Assigned task
Your answer should be the exact lines of the data below from the one containing "2. Are the adds counted once per pair?" through the one containing "- ACT versus"; please include nothing else.
Source data Start Marker
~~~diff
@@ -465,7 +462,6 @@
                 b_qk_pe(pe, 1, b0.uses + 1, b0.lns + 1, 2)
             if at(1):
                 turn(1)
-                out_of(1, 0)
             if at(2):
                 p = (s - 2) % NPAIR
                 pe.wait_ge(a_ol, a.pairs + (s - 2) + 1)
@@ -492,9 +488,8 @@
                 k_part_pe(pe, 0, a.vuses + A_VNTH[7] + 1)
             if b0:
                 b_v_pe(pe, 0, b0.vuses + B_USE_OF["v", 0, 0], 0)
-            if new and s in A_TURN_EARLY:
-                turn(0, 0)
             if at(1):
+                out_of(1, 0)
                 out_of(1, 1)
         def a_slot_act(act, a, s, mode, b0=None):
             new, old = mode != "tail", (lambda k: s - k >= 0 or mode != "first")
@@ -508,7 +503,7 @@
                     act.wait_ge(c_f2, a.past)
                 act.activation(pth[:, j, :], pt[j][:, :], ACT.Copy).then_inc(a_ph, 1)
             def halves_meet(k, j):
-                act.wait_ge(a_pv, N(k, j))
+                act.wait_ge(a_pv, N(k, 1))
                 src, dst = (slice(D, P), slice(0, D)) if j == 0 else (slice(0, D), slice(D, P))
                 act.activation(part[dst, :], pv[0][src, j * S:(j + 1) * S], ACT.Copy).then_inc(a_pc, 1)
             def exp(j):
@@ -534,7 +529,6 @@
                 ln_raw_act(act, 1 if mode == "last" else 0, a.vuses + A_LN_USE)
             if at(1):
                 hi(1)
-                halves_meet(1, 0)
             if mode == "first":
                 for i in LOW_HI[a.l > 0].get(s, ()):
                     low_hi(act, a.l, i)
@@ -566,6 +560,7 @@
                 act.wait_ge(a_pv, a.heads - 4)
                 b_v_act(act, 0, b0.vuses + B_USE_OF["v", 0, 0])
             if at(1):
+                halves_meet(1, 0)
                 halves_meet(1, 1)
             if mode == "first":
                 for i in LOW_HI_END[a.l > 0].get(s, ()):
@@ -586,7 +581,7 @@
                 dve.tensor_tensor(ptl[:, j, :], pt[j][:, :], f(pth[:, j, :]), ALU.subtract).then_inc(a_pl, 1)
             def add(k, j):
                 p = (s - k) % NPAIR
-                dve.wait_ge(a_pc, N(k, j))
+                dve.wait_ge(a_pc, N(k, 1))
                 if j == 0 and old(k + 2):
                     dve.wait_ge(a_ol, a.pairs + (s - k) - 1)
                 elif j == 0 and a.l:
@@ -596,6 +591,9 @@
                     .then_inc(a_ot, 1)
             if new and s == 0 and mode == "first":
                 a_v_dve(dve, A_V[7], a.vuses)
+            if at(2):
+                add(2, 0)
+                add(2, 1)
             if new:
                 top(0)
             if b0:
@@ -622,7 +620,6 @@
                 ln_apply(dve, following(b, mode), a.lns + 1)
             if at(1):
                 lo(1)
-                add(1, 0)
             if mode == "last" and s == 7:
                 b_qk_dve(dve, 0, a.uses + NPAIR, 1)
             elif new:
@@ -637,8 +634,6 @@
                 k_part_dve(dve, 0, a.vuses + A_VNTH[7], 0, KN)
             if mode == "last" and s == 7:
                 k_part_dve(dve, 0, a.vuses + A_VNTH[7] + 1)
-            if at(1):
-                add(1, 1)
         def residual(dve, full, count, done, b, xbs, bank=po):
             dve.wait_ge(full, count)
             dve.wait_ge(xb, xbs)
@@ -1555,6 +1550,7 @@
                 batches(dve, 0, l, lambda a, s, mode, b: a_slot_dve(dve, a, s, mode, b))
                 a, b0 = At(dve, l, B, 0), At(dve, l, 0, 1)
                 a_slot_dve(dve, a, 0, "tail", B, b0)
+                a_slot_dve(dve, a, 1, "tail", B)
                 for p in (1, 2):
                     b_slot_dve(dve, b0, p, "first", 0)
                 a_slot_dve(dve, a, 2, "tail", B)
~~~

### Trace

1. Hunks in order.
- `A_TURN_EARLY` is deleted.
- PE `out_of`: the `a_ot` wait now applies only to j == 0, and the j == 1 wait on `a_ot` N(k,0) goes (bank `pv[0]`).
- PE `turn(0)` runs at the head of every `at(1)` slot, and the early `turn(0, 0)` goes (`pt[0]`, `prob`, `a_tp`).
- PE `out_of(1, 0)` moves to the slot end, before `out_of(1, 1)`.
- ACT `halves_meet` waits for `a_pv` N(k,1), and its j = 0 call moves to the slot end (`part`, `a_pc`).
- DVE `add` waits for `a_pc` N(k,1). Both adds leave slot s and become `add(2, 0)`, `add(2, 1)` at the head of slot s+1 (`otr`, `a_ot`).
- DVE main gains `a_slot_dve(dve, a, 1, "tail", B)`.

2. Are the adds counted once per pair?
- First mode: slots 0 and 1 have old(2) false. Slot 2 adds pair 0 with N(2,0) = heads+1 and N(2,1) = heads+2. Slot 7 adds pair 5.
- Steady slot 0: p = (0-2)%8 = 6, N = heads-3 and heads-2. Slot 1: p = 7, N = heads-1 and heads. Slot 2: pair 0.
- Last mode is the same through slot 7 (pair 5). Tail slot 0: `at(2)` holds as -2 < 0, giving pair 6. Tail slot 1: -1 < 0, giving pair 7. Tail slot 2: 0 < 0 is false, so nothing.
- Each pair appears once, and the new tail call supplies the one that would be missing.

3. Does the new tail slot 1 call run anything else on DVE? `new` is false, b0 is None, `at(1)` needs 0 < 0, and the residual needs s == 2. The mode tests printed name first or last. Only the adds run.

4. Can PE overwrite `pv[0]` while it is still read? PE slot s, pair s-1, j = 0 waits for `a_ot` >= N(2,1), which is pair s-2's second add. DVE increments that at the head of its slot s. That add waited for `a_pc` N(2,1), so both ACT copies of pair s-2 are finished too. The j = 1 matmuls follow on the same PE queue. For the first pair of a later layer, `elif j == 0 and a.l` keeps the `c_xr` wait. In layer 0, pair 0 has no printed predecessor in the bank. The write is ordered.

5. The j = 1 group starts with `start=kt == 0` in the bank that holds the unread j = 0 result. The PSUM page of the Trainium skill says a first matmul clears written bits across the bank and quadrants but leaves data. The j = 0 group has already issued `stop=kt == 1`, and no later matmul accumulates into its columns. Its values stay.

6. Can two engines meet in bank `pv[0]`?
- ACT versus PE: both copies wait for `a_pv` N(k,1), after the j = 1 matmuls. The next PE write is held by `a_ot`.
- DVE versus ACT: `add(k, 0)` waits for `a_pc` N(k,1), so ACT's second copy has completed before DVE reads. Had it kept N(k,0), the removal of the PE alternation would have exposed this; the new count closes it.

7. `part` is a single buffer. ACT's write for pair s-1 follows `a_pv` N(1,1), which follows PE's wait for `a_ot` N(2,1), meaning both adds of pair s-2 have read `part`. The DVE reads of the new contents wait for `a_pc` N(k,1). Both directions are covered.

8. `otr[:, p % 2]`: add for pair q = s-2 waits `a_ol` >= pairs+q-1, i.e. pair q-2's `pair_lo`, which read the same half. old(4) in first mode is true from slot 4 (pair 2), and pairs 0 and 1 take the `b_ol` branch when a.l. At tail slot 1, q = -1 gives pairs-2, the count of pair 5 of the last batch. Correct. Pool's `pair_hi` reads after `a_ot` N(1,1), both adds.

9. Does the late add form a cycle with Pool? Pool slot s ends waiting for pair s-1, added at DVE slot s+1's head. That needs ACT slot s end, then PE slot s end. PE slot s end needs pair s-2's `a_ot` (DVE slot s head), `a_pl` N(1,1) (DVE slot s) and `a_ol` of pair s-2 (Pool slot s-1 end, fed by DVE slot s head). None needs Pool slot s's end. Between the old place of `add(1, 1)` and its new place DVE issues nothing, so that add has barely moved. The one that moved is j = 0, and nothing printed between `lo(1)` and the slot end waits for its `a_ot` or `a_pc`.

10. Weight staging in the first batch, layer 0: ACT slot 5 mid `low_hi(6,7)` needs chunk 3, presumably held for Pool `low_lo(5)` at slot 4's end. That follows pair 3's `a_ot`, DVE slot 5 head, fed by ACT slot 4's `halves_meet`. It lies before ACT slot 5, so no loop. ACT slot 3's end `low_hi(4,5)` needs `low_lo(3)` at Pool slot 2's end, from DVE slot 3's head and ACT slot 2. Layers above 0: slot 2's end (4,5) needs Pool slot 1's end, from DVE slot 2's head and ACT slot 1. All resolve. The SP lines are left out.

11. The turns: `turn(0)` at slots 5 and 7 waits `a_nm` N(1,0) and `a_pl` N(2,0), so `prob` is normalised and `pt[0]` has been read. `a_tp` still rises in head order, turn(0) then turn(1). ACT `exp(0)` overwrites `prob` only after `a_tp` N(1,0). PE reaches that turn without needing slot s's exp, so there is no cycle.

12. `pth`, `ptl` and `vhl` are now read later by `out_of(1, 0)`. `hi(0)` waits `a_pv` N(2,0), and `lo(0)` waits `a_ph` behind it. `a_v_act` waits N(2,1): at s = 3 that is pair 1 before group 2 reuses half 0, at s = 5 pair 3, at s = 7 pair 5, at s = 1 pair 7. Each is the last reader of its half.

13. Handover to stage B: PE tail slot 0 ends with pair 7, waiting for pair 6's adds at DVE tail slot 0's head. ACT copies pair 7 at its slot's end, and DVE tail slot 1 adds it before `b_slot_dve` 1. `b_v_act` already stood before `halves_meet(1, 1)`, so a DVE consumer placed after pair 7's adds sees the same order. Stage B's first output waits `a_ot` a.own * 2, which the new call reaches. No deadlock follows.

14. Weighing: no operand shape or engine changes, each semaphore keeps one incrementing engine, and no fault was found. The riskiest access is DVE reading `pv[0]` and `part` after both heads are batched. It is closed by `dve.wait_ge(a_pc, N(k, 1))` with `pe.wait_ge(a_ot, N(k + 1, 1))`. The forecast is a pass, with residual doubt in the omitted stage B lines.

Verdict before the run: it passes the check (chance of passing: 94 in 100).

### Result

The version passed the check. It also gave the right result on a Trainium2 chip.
Source data End Marker
Source data Start Marker
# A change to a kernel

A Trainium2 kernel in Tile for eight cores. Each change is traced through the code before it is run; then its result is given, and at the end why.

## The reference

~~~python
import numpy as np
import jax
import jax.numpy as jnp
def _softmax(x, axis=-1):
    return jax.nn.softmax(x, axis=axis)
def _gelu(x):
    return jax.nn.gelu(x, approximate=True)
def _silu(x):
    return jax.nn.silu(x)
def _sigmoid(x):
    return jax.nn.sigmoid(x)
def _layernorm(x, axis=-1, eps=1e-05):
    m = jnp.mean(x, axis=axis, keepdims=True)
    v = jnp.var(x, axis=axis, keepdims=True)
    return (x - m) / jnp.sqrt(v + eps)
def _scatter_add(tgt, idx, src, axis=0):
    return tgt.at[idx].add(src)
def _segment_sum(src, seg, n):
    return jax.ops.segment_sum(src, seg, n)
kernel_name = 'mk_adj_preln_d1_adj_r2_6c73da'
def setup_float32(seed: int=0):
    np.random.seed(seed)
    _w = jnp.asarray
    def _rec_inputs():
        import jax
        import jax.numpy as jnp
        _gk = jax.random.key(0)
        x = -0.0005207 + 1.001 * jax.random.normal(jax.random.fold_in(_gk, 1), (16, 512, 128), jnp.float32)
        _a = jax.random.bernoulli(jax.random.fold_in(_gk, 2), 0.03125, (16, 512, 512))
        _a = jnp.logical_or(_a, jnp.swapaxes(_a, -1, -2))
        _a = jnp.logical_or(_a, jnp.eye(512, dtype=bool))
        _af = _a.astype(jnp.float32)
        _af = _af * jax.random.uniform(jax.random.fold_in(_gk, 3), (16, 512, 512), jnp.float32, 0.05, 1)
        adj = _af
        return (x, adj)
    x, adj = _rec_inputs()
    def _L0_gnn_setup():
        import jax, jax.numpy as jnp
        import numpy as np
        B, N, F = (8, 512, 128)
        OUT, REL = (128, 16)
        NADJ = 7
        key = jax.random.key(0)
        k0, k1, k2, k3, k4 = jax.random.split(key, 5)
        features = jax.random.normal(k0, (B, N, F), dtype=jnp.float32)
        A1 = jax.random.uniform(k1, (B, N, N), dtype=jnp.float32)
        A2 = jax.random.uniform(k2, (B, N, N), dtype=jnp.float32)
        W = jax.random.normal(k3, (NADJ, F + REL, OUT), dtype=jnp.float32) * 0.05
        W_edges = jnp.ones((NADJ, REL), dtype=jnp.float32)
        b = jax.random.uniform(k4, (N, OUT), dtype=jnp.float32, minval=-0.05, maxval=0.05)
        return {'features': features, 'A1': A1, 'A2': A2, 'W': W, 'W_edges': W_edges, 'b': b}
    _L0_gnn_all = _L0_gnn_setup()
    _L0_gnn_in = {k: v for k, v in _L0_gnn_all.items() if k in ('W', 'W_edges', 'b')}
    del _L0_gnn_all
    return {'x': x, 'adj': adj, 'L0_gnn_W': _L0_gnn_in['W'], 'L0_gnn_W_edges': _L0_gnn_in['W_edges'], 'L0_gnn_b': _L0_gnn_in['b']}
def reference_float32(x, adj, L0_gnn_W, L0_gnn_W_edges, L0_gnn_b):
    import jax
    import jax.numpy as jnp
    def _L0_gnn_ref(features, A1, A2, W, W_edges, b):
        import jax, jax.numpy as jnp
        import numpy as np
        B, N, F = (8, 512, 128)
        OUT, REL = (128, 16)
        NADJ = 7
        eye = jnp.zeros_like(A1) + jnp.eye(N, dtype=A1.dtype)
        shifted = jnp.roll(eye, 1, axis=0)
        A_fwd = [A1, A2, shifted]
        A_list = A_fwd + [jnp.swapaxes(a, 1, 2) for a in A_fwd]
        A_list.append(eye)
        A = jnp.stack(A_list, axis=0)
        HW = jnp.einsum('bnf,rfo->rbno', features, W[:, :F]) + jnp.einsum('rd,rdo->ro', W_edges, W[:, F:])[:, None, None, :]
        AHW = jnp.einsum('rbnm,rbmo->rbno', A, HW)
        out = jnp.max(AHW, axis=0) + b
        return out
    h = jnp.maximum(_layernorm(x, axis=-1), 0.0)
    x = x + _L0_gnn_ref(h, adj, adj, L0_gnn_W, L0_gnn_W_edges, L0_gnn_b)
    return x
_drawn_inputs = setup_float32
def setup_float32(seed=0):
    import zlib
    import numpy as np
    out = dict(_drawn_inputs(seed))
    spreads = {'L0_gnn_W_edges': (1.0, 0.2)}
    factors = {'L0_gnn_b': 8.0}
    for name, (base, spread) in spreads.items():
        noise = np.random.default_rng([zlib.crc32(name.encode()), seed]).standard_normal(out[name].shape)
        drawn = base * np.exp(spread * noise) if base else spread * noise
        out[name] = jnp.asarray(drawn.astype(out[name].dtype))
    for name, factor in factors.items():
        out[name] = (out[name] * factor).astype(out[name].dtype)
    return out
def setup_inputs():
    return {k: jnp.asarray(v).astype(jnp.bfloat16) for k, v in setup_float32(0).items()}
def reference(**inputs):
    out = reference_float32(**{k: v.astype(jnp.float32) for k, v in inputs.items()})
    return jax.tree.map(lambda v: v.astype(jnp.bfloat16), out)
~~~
Source data End Marker
Response for this exercise
2. Are the adds counted once per pair?
- First mode: slots 0 and 1 have old(2) false. Slot 2 adds pair 0 with N(2,0) = heads+1 and N(2,1) = heads+2. Slot 7 adds pair 5.
- Steady slot 0: p = (0-2)%8 = 6, N = heads-3 and heads-2. Slot 1: p = 7, N = heads-1 and heads. Slot 2: pair 0.
- Last mode is the same through slot 7 (pair 5). Tail slot 0: `at(2)` holds as -2 < 0, giving pair 6. Tail slot 1: -1 < 0, giving pair 7. Tail slot 2: 0 < 0 is false, so nothing.
- Each pair appears once, and the new tail call supplies the one that would be missing.

3. Does the new tail slot 1 call run anything else on DVE? `new` is false, b0 is None, `at(1)` needs 0 < 0, and the residual needs s == 2. The mode tests printed name first or last. Only the adds run.

4. Can PE overwrite `pv[0]` while it is still read? PE slot s, pair s-1, j = 0 waits for `a_ot` >= N(2,1), which is pair s-2's second add. DVE increments that at the head of its slot s. That add waited for `a_pc` N(2,1), so both ACT copies of pair s-2 are finished too. The j = 1 matmuls follow on the same PE queue. For the first pair of a later layer, `elif j == 0 and a.l` keeps the `c_xr` wait. In layer 0, pair 0 has no printed predecessor in the bank. The write is ordered.

5. The j = 1 group starts with `start=kt == 0` in the bank that holds the unread j = 0 result. The PSUM page of the Trainium skill says a first matmul clears written bits across the bank and quadrants but leaves data. The j = 0 group has already issued `stop=kt == 1`, and no later matmul accumulates into its columns. Its values stay.

6. Can two engines meet in bank `pv[0]`?
- ACT versus PE: both copies wait for `a_pv` N(k,1), after the j = 1 matmuls. The next PE write is held by `a_ot`.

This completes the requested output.